Work required: What is the number of lines below that include the string "Verdict"? Provide that number alone.

[Saved entries]
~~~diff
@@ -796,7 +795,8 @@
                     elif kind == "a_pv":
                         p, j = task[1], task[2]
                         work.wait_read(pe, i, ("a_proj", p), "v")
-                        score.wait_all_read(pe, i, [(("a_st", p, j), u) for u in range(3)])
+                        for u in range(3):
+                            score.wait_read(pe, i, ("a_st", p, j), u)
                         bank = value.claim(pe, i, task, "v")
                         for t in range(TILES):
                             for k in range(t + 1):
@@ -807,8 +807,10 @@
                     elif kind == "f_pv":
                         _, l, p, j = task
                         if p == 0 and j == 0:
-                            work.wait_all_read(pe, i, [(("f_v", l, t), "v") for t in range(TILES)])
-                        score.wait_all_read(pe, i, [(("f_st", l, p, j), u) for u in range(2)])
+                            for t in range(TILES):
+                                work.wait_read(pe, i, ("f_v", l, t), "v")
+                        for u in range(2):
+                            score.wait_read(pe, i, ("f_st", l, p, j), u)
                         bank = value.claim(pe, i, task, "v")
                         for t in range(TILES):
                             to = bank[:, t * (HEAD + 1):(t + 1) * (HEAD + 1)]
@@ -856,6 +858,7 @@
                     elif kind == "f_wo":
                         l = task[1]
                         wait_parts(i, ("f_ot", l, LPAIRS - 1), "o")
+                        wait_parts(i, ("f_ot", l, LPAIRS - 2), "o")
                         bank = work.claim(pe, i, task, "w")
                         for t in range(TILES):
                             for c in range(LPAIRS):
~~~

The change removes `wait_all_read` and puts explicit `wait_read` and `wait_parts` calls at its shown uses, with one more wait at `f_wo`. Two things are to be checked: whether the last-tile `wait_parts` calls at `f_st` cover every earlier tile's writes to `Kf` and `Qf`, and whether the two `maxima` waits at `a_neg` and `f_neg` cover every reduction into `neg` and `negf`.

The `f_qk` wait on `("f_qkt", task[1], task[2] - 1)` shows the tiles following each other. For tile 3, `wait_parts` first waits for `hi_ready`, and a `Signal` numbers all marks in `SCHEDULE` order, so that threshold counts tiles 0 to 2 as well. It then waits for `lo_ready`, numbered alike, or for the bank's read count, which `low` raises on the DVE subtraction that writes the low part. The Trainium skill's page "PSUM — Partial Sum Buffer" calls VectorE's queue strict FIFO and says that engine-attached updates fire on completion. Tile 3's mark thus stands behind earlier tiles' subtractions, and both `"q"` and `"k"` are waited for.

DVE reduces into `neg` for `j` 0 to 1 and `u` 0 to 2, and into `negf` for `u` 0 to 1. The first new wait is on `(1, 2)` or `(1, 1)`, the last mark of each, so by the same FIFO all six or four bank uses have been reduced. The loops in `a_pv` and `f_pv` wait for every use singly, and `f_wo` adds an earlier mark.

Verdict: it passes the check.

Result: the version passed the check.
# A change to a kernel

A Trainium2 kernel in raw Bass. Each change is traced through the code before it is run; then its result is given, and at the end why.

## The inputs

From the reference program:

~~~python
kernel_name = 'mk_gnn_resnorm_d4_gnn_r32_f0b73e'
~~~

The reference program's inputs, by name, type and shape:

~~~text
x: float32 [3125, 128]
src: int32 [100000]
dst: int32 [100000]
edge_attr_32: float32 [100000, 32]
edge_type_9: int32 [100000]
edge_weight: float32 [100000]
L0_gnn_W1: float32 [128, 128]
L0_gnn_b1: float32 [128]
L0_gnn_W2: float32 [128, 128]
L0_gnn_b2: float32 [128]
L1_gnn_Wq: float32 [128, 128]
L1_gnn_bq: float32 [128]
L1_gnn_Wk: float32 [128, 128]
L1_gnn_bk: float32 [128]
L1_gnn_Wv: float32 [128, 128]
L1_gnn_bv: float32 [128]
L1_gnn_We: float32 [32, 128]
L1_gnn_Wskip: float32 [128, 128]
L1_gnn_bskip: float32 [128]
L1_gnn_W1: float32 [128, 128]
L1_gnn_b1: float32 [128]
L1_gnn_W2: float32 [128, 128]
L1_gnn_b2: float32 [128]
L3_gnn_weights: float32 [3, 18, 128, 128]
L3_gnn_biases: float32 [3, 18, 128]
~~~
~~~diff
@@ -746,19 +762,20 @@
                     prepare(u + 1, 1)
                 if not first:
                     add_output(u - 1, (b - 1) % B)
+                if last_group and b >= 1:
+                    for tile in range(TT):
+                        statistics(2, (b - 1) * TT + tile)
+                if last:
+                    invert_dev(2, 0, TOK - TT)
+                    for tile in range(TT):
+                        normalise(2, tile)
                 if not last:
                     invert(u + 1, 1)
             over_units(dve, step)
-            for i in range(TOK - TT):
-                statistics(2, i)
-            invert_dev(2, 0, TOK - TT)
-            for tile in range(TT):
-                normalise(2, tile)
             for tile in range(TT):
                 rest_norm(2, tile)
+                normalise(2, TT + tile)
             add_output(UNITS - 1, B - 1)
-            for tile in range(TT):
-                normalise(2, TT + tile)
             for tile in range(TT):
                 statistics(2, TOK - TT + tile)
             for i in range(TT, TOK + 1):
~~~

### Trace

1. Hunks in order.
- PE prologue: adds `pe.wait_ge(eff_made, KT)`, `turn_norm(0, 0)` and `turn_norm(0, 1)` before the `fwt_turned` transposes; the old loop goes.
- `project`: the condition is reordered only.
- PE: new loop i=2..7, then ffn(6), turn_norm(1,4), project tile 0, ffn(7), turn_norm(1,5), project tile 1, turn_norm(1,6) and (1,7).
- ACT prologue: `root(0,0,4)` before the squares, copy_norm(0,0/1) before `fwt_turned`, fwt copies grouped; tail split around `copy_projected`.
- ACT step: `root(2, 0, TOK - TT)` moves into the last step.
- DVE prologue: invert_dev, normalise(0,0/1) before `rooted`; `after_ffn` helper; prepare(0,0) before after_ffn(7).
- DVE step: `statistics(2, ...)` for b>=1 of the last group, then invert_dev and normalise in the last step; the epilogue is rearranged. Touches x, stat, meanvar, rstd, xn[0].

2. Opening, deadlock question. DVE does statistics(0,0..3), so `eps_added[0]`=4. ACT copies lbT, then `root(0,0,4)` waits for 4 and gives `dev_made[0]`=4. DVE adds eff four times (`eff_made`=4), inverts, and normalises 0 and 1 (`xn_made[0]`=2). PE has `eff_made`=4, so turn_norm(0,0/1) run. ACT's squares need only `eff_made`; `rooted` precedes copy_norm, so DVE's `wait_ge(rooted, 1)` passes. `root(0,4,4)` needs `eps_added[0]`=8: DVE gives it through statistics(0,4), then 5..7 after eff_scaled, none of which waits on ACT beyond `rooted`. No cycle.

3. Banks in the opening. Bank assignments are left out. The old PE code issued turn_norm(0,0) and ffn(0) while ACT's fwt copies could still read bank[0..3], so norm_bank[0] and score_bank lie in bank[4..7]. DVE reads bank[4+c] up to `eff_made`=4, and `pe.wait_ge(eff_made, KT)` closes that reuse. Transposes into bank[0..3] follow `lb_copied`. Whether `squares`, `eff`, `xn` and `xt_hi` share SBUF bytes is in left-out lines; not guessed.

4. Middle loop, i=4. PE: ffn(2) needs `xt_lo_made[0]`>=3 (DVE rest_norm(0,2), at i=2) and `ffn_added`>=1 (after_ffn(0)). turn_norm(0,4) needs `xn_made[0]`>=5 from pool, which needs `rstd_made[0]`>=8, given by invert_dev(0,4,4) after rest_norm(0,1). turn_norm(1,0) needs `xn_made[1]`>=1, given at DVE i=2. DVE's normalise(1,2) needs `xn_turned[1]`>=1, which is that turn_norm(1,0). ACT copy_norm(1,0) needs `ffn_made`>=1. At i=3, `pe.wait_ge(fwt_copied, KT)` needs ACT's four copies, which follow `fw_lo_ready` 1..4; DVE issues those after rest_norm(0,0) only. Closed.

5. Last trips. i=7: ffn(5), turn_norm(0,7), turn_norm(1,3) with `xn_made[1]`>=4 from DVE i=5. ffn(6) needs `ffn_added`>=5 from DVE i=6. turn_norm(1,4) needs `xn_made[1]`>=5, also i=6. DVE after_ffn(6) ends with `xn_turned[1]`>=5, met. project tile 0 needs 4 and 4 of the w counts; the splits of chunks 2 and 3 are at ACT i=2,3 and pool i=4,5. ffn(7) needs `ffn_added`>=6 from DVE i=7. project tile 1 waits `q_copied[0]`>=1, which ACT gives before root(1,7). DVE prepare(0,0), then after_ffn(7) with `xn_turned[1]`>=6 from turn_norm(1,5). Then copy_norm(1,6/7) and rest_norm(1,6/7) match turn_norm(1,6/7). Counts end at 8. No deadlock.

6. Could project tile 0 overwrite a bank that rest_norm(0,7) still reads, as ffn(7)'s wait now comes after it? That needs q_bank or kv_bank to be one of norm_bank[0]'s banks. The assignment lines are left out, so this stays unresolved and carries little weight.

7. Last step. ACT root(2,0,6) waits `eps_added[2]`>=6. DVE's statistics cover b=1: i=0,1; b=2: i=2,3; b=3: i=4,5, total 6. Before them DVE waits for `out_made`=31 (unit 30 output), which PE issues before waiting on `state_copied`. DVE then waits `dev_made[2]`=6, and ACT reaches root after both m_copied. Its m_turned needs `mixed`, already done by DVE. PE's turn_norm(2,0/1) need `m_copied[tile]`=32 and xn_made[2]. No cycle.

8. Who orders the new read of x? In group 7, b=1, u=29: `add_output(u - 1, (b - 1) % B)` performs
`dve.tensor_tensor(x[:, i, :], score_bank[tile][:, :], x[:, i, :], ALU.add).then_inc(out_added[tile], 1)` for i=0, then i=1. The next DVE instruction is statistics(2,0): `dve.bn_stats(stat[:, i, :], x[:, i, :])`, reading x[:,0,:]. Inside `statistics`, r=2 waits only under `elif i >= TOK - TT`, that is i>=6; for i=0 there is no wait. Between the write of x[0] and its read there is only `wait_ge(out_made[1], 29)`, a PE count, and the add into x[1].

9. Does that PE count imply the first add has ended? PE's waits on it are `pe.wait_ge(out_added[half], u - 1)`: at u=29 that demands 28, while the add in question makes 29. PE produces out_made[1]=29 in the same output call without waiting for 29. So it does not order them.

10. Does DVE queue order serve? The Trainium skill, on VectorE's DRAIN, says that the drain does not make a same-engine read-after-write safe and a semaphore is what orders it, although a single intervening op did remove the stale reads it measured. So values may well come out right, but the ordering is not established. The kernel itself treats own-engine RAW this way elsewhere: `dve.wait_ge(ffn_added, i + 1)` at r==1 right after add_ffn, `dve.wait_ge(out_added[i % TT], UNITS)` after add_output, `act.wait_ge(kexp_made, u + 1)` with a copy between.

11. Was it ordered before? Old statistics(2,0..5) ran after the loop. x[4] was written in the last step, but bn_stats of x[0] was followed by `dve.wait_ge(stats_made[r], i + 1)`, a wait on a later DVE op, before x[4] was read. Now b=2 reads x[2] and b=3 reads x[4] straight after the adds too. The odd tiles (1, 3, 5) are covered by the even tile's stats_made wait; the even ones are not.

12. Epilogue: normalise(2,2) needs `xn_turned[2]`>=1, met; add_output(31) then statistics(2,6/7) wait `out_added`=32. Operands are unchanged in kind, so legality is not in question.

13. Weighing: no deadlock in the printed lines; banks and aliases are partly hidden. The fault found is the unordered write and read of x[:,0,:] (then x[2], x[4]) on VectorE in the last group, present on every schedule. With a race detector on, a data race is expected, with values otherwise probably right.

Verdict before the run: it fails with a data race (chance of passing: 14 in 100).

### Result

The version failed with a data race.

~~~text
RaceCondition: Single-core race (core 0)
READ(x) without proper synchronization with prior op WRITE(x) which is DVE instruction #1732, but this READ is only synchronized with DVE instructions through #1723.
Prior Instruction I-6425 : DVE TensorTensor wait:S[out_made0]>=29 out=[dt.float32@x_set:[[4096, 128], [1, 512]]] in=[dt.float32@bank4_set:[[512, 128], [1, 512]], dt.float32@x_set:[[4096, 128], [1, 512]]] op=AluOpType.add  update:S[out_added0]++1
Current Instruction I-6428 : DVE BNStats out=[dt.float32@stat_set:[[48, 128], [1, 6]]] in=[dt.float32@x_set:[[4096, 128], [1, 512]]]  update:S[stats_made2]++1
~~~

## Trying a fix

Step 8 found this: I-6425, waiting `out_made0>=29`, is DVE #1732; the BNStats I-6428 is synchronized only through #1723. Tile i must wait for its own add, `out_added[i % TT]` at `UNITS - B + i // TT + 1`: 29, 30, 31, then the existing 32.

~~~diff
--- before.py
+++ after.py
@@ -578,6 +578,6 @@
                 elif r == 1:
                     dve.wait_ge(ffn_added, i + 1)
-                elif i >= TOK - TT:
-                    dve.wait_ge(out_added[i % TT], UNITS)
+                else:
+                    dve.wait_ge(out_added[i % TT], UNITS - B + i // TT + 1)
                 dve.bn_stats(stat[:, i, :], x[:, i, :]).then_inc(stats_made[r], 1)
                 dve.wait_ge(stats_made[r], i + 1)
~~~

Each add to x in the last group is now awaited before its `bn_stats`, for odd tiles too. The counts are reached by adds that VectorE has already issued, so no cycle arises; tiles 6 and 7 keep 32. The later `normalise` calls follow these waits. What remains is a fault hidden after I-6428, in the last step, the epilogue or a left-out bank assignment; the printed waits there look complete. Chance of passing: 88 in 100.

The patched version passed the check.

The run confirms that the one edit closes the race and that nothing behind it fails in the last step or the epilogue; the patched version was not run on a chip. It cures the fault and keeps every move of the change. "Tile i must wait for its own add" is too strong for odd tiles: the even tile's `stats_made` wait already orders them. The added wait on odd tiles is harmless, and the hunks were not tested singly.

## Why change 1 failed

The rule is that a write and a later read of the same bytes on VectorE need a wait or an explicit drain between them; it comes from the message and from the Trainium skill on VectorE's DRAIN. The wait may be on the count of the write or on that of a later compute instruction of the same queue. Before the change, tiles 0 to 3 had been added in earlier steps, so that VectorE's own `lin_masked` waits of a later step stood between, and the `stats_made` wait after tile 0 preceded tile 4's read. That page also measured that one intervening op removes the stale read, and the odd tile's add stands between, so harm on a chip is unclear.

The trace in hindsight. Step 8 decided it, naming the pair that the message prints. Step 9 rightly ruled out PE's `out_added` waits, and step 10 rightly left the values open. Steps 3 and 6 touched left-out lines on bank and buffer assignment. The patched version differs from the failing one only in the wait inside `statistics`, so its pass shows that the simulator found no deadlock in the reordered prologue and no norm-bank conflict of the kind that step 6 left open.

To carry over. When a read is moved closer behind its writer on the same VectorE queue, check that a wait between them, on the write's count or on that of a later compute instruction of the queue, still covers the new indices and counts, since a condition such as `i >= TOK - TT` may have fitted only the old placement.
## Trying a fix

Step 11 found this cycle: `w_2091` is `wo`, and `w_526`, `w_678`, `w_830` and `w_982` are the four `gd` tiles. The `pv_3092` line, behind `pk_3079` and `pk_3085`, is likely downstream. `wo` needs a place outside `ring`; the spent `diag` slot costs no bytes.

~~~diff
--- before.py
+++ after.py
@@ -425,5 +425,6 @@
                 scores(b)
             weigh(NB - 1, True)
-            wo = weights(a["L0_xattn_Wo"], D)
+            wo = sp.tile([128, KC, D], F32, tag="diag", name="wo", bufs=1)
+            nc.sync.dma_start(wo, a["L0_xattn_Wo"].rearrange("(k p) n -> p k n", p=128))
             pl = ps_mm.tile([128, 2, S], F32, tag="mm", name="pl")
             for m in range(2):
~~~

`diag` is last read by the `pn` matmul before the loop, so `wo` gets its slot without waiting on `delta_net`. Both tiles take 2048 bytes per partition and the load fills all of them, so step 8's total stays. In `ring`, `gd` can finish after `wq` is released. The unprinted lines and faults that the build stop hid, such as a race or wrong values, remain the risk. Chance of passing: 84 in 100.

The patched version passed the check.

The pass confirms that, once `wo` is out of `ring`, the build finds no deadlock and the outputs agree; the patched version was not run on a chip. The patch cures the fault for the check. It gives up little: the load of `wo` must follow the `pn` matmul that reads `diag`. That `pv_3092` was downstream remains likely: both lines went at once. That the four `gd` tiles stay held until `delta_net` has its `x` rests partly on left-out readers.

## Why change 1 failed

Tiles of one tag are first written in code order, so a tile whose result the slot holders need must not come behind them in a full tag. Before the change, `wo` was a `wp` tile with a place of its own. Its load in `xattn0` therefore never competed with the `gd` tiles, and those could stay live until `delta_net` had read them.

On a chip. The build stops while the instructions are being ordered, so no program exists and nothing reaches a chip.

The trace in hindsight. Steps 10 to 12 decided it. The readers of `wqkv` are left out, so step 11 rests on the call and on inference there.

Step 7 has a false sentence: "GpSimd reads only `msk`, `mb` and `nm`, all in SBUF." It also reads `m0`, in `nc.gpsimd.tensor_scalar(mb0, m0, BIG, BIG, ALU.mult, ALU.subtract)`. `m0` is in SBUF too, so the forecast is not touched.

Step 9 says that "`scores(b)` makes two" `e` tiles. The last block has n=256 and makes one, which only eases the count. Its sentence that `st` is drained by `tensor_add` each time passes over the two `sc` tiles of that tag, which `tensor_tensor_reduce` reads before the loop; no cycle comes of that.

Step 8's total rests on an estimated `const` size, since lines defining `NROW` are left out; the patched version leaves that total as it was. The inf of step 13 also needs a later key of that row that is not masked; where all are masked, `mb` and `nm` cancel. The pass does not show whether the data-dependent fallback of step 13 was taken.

Exercise answer: 2